Can specific Weierstrass curves be some benefit from Montgomery/Edward form?

Question

I have noticed that DBL/diffadd in Edward/Montgomery form almost double fast than Weierstrass form(EFD), and curve25519 is empressive high-performance.The transformation between these forms can be covered by two ModInvs at most(even two ModMults). So the scalar multiplication in specific elliptic curves like p256 or Secp256k1 could transfer to scalar_mult in Edward/Montgomery form.

1. Could these tranformation&AdditionChain&diffAdd be faster than the ordinary MADD&w-NAF&preCom methods?

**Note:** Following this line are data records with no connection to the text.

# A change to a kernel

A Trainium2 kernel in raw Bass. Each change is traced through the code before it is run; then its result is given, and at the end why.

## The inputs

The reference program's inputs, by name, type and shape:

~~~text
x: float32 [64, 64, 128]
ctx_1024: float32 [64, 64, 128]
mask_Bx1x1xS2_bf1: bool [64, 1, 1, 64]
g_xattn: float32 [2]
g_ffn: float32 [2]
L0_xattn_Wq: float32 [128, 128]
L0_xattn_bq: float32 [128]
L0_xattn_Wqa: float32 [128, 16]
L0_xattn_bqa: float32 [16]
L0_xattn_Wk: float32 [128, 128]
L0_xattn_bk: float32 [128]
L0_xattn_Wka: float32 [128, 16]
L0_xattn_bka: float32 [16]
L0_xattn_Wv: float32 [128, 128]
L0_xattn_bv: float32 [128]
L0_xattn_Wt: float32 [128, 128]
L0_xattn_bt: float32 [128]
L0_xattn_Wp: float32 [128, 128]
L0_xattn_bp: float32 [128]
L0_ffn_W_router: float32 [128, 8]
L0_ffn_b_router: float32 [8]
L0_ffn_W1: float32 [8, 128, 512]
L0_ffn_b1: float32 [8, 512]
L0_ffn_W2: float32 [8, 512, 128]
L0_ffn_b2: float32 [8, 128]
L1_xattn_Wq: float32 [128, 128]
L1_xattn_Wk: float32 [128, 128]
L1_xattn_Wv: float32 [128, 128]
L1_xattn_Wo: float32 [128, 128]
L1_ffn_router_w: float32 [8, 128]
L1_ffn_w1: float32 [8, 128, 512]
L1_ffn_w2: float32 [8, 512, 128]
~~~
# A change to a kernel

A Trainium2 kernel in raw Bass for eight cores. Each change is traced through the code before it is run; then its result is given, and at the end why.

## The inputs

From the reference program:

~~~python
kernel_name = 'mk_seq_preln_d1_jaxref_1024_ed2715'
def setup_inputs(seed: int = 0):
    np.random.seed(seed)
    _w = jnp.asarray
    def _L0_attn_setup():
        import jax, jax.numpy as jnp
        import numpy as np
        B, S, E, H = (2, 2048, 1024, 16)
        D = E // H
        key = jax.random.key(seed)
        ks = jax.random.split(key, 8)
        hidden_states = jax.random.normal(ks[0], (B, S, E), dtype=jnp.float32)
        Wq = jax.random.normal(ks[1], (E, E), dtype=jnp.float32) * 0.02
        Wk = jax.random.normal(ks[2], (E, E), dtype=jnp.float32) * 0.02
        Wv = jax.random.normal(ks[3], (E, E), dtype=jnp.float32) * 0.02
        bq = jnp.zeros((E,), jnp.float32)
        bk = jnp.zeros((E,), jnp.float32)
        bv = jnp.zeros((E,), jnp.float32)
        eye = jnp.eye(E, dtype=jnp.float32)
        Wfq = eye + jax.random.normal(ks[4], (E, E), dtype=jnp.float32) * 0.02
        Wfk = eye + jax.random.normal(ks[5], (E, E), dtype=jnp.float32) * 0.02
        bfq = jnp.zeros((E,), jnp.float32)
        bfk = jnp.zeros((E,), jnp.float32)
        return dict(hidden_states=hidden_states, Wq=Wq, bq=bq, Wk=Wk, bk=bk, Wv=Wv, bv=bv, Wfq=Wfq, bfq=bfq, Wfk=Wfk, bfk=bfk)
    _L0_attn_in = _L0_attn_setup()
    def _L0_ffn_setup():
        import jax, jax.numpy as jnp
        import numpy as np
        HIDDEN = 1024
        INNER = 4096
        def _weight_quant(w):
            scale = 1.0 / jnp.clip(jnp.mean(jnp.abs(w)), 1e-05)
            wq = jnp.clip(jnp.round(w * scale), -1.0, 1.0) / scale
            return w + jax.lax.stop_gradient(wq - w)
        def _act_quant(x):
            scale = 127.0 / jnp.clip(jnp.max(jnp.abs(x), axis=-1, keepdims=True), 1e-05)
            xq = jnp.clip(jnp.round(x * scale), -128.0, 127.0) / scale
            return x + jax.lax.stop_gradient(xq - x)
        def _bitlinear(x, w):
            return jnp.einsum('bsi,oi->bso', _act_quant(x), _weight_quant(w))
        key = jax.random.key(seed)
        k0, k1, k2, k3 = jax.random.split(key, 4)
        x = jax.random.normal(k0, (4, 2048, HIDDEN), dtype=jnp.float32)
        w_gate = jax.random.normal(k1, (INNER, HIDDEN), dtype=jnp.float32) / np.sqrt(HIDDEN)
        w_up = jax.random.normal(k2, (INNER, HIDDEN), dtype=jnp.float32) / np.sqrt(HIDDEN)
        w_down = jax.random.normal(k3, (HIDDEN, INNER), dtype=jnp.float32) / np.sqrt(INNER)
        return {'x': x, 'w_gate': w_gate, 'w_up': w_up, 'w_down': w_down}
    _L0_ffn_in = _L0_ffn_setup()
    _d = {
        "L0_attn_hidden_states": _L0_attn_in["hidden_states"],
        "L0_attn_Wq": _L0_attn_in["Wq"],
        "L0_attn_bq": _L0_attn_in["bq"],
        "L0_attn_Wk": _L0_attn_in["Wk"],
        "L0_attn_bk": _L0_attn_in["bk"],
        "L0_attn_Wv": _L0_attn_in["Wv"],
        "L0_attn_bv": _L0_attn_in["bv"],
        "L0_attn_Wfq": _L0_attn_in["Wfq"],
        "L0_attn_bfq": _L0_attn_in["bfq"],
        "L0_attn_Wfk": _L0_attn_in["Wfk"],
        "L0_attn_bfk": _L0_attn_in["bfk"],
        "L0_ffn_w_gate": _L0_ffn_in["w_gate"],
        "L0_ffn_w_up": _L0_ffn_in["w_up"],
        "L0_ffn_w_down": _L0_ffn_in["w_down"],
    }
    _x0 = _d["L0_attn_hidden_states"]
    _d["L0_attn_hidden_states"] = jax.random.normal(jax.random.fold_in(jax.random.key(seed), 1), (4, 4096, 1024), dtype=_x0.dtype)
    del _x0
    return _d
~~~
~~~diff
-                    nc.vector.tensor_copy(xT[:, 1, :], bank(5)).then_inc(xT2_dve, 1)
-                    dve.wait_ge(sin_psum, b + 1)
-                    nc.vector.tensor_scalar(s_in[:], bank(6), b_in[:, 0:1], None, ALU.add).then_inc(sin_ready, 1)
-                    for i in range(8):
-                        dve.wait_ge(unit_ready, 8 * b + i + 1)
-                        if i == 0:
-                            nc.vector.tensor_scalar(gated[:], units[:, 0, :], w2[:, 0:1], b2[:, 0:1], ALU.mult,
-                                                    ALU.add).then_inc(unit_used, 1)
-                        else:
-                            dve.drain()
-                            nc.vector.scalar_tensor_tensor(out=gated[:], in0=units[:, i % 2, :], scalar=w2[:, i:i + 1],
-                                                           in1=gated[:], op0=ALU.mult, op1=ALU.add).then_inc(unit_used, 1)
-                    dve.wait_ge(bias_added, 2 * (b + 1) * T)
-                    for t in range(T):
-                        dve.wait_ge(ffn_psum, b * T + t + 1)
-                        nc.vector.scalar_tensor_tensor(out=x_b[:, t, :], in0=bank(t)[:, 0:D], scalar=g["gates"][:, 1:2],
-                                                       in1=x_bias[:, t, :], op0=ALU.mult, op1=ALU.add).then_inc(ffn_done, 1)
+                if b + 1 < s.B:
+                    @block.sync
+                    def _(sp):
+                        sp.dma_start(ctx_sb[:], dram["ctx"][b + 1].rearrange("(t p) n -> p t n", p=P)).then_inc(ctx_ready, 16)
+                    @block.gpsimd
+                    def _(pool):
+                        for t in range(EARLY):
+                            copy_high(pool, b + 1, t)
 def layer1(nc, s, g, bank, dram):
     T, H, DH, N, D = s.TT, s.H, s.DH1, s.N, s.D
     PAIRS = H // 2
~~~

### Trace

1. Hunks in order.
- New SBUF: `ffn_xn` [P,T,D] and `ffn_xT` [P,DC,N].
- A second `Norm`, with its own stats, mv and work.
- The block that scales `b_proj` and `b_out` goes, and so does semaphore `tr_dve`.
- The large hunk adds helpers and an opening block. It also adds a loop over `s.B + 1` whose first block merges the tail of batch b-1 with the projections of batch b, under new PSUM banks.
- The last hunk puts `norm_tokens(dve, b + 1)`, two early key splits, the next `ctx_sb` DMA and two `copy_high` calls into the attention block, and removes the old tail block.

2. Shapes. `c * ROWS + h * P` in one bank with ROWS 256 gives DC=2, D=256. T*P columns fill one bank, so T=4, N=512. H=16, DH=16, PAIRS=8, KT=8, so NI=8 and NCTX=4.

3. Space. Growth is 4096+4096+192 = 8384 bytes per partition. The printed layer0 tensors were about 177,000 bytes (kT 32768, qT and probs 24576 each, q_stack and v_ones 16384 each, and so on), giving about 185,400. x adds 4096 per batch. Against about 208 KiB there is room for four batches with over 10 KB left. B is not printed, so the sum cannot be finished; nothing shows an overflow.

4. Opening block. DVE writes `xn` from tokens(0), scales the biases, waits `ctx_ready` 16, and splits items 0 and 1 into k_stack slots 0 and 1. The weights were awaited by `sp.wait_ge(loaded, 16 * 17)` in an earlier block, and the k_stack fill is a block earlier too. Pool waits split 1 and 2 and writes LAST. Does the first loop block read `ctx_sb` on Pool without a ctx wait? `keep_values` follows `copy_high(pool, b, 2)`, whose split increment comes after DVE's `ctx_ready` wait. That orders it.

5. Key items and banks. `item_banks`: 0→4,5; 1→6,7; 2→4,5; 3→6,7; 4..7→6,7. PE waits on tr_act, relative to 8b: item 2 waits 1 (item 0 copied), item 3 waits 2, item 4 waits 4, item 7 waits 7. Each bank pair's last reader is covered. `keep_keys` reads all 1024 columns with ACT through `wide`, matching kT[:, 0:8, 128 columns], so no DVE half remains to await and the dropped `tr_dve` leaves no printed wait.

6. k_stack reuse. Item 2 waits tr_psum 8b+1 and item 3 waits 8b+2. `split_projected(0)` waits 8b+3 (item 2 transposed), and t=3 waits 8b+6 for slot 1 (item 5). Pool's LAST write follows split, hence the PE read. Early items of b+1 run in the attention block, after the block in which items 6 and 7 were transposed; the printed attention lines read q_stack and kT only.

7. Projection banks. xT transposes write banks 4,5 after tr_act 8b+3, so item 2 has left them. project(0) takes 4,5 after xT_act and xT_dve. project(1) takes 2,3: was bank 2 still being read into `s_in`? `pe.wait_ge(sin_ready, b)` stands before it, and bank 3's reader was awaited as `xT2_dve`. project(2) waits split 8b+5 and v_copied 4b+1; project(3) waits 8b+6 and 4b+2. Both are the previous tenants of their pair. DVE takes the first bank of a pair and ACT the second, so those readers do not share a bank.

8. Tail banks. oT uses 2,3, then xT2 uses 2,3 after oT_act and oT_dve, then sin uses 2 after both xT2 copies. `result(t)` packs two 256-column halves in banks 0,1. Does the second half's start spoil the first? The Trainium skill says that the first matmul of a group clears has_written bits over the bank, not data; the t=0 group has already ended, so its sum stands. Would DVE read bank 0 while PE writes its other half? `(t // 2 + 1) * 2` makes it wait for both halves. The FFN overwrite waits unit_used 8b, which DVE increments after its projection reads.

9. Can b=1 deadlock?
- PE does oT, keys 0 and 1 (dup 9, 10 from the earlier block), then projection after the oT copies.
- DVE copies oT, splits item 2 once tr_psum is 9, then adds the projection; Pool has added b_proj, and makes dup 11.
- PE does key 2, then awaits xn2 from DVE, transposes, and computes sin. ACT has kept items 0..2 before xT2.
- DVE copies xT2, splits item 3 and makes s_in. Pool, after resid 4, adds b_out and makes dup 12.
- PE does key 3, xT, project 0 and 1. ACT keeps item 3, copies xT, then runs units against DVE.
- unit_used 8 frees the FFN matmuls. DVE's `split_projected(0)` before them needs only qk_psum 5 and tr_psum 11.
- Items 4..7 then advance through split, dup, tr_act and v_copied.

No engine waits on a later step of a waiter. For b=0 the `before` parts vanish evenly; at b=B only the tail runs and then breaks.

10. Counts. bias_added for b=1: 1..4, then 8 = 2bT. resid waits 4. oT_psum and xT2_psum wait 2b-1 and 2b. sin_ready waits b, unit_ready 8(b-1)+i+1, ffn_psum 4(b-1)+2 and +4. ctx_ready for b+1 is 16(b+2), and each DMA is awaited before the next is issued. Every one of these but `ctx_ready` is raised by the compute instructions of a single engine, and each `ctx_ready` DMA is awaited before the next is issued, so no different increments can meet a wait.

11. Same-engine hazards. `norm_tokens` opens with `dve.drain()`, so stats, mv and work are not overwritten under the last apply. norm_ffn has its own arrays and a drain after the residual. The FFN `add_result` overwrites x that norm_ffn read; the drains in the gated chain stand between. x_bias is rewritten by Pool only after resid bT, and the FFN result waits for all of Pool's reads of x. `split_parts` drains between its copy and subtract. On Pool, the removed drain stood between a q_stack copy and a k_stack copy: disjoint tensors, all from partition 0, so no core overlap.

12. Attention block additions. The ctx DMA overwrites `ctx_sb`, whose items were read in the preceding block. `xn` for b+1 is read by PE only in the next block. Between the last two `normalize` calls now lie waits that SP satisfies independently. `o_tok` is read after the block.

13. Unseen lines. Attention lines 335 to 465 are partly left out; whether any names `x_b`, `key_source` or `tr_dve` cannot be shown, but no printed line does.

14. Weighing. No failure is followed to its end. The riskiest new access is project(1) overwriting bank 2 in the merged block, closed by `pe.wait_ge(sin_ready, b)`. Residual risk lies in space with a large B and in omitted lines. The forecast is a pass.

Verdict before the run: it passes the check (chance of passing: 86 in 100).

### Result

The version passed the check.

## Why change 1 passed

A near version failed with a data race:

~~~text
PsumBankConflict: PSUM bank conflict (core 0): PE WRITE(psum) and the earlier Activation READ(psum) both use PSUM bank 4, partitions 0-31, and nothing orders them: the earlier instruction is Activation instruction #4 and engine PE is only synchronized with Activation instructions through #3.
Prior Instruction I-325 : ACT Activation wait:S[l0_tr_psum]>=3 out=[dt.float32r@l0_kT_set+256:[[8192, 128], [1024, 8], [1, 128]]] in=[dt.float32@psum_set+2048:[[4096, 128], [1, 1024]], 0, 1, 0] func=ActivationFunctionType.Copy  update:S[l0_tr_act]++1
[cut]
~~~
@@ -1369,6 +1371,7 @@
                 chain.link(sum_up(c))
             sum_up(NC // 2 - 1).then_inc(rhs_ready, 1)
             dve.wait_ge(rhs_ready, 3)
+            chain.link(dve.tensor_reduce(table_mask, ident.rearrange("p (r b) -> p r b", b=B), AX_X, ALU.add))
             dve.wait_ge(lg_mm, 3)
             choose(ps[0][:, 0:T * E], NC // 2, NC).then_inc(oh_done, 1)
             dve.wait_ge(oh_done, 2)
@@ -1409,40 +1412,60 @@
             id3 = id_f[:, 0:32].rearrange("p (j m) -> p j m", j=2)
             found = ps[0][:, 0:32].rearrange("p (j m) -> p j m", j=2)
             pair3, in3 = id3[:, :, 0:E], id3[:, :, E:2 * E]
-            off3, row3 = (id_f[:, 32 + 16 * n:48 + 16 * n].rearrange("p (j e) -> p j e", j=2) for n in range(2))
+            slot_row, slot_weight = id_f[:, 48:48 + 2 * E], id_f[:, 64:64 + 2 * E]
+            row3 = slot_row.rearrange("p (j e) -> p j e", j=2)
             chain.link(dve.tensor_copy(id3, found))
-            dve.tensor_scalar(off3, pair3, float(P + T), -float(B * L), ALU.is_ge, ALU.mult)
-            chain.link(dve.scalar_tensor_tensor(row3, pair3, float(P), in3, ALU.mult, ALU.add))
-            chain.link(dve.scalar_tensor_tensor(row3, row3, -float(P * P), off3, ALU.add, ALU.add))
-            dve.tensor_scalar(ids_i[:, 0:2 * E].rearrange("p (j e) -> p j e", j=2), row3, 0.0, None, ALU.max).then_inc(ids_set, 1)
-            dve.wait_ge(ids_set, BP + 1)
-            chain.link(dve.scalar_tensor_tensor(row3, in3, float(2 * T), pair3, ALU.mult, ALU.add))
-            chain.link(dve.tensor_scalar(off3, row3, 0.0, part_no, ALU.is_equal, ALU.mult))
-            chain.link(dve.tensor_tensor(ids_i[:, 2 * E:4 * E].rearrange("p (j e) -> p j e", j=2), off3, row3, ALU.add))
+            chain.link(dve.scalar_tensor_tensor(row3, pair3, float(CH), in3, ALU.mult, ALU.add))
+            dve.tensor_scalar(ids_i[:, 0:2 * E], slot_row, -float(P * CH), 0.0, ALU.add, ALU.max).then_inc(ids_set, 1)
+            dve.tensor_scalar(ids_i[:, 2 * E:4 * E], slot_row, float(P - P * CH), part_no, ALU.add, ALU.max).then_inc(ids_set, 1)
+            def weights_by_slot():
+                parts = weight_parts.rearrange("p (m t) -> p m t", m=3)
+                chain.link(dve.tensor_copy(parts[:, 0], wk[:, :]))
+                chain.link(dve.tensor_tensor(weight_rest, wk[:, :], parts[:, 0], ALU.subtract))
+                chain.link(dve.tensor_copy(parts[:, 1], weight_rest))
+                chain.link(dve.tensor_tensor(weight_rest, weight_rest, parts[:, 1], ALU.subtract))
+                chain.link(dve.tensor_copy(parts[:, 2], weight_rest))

2. Of course Curve25519 is designed for Montgomery form, but the wide spread Weierstrass curves also have well-designed prime number. To what extent will the curve parameters affected the performance of Montgomery/Edward scalar_mult?

Answer 1

Curves P-256 and Secp256k1 cannot be converted to Montgomery or Edwards forms because they are of prime order.

Let's take the example of Secp256k1 and try to convert it to a Montgomery curve:

A Montgomery curve $by^2=x^3+ax^2+x$ has a point of order 2. Such a point verifies $2P=\mathcal{O}$ or think of it equivalently $P=-P$ which means $(x,y)=(x,-y)$ so these points are on the $x$-axis. It is obvious then that the point $(0,0)$ on a Montgomery curve has order 2. Now given the secp256k1 curve $y^2\equiv x^3+7 \pmod p$ where $p=2^{256}-2^{32}-2^9-2^8-2^7-2^6-2^4-1$, we are looking for points on the $x$-axis which means those that satisfy $x^3 \equiv -7 \pmod p$. There is no solution to this modular cubic equation.

In general curve P-256 and Secp256k1 cannot be converted to Montgomery form because they have a prime order ($\ne 2$) and thus they cannot have a point of order $2$ (otherwise $2$ would divide a prime number beacause of Lagrange's theorem).

The same reasoning works for Edwards curve $x^2+y^2=1+dx^2y^2$ because the point $(0,-1)$ has order $2$ and the points $(\pm 1, 0)$ have order $4$.